**The problem**
Find the line with "- A scan with" and the line with "terms were not.**" in the entries below; output exactly those two lines, every line between them, and no others.

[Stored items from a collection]
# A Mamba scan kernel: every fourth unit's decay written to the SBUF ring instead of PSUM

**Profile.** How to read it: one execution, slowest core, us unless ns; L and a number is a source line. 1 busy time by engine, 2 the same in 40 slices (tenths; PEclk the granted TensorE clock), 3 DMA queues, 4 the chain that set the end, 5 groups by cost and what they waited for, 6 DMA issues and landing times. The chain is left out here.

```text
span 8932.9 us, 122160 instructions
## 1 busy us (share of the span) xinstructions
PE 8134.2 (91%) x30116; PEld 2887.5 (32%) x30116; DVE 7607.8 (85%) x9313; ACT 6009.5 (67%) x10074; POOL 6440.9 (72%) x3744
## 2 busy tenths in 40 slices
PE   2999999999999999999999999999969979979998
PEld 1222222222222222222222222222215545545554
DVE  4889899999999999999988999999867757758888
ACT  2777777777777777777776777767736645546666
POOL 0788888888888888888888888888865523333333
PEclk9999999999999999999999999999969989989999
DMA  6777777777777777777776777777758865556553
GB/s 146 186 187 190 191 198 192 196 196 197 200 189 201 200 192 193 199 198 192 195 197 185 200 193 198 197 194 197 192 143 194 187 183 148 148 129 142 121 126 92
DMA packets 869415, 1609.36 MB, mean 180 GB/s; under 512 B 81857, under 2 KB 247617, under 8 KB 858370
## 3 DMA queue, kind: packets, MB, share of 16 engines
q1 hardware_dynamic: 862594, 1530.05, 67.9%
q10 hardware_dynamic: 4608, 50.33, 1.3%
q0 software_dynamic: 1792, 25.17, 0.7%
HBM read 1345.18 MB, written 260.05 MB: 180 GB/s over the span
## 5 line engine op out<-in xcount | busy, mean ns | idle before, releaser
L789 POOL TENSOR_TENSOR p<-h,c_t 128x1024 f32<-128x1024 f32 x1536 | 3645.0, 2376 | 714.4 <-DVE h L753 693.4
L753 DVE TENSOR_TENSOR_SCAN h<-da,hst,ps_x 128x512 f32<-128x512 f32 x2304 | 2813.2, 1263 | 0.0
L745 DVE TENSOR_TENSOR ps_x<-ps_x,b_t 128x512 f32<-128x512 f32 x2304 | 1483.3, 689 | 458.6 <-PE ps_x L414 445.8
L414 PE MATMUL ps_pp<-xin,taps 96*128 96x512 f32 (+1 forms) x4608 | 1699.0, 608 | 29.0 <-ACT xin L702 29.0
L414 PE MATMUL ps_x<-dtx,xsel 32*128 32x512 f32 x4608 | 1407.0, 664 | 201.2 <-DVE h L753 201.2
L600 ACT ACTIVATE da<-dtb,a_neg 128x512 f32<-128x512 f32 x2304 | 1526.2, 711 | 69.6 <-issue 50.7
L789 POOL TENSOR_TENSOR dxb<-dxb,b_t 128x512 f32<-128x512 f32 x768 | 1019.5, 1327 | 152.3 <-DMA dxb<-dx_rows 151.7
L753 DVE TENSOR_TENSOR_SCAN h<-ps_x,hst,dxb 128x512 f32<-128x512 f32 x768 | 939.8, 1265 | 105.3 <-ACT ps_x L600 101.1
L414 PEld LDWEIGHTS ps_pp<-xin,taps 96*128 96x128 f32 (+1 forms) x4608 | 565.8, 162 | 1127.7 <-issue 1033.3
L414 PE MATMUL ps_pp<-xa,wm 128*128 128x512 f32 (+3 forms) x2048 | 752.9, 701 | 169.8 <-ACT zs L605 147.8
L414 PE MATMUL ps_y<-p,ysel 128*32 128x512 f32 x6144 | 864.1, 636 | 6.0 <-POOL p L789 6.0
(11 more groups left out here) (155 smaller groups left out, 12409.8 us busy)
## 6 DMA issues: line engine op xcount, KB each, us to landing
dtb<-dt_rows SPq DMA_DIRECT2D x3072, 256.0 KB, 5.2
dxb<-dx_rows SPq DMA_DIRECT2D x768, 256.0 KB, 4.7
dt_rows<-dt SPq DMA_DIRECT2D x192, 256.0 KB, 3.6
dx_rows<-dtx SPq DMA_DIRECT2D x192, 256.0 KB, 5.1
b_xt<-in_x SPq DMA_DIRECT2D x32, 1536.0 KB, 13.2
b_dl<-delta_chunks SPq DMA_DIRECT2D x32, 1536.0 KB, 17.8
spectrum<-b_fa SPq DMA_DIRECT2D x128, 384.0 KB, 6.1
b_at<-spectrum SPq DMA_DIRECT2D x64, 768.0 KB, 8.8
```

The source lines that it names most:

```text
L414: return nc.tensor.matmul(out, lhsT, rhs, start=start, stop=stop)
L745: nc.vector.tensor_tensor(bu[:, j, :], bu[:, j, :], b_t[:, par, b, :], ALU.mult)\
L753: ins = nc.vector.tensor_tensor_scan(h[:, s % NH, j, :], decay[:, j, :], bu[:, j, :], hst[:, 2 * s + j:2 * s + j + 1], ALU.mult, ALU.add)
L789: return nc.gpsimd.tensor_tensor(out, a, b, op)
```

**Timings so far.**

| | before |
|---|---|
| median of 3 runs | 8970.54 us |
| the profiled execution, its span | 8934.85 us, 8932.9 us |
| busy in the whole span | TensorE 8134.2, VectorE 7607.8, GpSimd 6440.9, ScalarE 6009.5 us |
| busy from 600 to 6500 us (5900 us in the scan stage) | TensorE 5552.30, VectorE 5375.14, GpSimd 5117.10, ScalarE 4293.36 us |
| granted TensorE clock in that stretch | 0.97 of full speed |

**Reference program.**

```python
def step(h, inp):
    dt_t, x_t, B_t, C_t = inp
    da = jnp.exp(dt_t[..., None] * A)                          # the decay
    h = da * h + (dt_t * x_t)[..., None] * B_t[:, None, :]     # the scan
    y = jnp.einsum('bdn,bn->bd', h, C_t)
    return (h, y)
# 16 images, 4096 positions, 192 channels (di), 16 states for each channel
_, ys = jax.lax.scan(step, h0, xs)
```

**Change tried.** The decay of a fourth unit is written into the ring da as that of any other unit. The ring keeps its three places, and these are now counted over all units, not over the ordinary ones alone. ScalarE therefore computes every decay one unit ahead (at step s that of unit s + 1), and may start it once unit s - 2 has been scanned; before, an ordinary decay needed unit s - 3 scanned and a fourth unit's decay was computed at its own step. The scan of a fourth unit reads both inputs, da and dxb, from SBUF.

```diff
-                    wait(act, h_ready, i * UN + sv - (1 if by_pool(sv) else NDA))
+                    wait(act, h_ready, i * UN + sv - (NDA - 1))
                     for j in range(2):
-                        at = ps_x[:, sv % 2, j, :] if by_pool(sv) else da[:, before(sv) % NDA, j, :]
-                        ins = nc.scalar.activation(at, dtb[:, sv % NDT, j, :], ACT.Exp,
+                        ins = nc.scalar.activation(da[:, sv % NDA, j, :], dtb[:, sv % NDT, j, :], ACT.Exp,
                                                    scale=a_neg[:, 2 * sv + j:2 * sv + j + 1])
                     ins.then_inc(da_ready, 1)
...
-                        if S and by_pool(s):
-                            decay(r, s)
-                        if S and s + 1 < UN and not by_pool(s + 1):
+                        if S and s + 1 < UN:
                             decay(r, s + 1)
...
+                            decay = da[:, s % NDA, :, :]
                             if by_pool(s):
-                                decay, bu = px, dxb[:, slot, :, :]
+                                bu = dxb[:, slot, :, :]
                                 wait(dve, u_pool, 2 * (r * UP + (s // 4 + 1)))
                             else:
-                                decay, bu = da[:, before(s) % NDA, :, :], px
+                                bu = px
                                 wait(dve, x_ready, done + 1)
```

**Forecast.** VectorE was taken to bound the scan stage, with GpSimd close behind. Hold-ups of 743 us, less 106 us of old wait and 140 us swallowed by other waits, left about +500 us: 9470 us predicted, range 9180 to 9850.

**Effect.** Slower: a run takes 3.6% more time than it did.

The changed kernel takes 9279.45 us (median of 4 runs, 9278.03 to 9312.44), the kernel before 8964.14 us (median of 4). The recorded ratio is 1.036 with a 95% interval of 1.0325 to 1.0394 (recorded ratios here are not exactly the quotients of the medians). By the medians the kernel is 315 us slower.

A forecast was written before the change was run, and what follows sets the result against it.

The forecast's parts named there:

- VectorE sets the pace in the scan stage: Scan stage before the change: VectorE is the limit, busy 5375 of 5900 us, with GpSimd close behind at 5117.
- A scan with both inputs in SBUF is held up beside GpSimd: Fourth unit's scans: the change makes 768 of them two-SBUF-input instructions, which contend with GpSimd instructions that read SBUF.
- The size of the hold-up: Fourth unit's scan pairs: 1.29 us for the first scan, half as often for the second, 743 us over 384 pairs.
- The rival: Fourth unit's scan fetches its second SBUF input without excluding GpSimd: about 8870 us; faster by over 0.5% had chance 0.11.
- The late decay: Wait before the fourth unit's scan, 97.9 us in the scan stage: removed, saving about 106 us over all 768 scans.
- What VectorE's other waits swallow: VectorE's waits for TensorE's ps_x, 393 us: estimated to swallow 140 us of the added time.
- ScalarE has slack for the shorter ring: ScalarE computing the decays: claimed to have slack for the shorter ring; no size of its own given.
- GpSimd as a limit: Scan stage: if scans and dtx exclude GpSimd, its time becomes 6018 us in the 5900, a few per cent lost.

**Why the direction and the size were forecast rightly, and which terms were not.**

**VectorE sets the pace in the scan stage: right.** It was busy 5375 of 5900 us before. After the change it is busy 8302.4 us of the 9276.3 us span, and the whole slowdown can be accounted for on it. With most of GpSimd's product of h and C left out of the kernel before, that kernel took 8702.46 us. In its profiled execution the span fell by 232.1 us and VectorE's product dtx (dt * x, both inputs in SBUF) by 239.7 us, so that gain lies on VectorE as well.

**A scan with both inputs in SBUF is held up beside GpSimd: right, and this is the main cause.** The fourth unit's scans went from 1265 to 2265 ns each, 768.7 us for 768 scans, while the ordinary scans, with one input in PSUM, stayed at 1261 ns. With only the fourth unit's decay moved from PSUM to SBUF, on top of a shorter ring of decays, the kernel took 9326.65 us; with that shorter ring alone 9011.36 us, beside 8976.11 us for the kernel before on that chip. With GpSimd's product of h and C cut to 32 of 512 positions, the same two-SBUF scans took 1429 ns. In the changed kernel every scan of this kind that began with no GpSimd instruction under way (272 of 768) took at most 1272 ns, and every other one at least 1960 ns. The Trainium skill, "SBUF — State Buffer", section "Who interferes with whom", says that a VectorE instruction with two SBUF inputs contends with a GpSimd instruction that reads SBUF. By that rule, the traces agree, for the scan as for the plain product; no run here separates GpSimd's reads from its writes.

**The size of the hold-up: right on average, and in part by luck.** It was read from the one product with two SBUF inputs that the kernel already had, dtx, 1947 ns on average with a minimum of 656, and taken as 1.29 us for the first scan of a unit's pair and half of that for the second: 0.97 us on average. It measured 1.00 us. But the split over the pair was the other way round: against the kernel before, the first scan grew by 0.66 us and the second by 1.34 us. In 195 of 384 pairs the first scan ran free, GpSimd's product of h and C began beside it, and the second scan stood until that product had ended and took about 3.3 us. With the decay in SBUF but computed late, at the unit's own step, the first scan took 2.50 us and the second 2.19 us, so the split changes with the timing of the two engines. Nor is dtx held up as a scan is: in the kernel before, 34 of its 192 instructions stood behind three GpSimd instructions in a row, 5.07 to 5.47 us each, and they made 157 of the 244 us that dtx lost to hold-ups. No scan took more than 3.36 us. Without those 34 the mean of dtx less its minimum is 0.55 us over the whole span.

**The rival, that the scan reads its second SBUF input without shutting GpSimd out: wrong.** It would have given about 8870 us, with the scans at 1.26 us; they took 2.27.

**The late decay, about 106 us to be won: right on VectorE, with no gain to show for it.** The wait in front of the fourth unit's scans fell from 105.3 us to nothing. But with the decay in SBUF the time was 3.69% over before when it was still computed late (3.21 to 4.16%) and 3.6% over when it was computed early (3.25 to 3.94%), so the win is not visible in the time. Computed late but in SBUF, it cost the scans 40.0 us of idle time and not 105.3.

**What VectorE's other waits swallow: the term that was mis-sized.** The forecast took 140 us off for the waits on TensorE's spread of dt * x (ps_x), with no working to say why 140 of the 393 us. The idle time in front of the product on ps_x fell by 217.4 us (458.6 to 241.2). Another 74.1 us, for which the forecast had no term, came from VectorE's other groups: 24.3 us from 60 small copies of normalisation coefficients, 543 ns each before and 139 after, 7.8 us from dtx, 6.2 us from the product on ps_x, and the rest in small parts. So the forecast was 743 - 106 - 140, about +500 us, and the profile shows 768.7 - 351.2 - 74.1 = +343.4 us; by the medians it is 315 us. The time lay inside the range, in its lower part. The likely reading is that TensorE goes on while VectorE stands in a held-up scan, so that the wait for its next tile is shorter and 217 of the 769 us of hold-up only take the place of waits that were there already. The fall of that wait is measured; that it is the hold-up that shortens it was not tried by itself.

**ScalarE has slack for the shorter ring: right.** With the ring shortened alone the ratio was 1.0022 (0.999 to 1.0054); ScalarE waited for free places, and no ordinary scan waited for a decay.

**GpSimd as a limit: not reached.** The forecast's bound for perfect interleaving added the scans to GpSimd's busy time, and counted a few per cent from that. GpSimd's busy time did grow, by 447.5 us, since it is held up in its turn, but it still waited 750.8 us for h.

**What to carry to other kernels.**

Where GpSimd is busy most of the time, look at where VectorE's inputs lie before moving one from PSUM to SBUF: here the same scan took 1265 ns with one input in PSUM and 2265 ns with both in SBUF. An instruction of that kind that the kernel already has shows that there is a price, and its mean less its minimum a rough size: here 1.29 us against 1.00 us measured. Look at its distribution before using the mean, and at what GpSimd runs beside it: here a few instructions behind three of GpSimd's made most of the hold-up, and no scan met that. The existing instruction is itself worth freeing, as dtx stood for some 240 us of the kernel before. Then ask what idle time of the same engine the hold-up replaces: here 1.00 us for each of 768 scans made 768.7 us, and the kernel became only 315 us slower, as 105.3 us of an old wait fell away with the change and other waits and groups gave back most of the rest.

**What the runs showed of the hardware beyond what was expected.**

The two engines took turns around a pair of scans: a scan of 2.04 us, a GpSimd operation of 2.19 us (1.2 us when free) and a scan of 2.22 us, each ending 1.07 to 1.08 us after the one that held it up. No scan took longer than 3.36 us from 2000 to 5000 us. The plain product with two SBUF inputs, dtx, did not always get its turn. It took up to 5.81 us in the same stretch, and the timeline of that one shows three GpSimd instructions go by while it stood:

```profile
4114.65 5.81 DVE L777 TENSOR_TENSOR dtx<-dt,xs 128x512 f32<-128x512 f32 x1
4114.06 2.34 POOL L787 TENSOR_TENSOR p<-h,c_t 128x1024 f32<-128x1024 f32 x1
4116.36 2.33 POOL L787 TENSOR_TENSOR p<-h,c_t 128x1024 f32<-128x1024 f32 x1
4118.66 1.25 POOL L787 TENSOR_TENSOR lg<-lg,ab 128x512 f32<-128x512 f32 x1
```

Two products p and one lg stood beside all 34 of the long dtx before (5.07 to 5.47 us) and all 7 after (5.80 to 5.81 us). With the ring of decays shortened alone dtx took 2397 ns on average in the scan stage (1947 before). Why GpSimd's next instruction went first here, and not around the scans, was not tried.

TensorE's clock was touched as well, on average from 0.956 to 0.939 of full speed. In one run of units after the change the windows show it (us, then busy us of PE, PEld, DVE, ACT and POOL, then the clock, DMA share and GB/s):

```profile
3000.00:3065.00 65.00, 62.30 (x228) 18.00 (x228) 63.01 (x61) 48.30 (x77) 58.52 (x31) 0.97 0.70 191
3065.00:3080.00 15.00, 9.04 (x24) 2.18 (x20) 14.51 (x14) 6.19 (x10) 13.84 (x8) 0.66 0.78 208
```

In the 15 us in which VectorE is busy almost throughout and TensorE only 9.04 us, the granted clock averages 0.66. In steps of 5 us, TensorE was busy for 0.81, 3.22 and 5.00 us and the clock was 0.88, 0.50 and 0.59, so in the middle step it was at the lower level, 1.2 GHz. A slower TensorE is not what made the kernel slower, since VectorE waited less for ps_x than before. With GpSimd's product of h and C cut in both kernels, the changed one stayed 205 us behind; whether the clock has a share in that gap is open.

**Task result**
- A scan with both inputs in SBUF is held up beside GpSimd: Fourth unit's scans: the change makes 768 of them two-SBUF-input instructions, which contend with GpSimd instructions that read SBUF.
- The size of the hold-up: Fourth unit's scan pairs: 1.29 us for the first scan, half as often for the second, 743 us over 384 pairs.
- The rival: Fourth unit's scan fetches its second SBUF input without excluding GpSimd: about 8870 us; faster by over 0.5% had chance 0.11.
- The late decay: Wait before the fourth unit's scan, 97.9 us in the scan stage: removed, saving about 106 us over all 768 scans.
- What VectorE's other waits swallow: VectorE's waits for TensorE's ps_x, 393 us: estimated to swallow 140 us of the added time.
- ScalarE has slack for the shorter ring: ScalarE computing the decays: claimed to have slack for the shorter ring; no size of its own given.
- GpSimd as a limit: Scan stage: if scans and dtx exclude GpSimd, its time becomes 6018 us in the 5900, a few per cent lost.

**Why the direction and the size were forecast rightly, and which terms were not.**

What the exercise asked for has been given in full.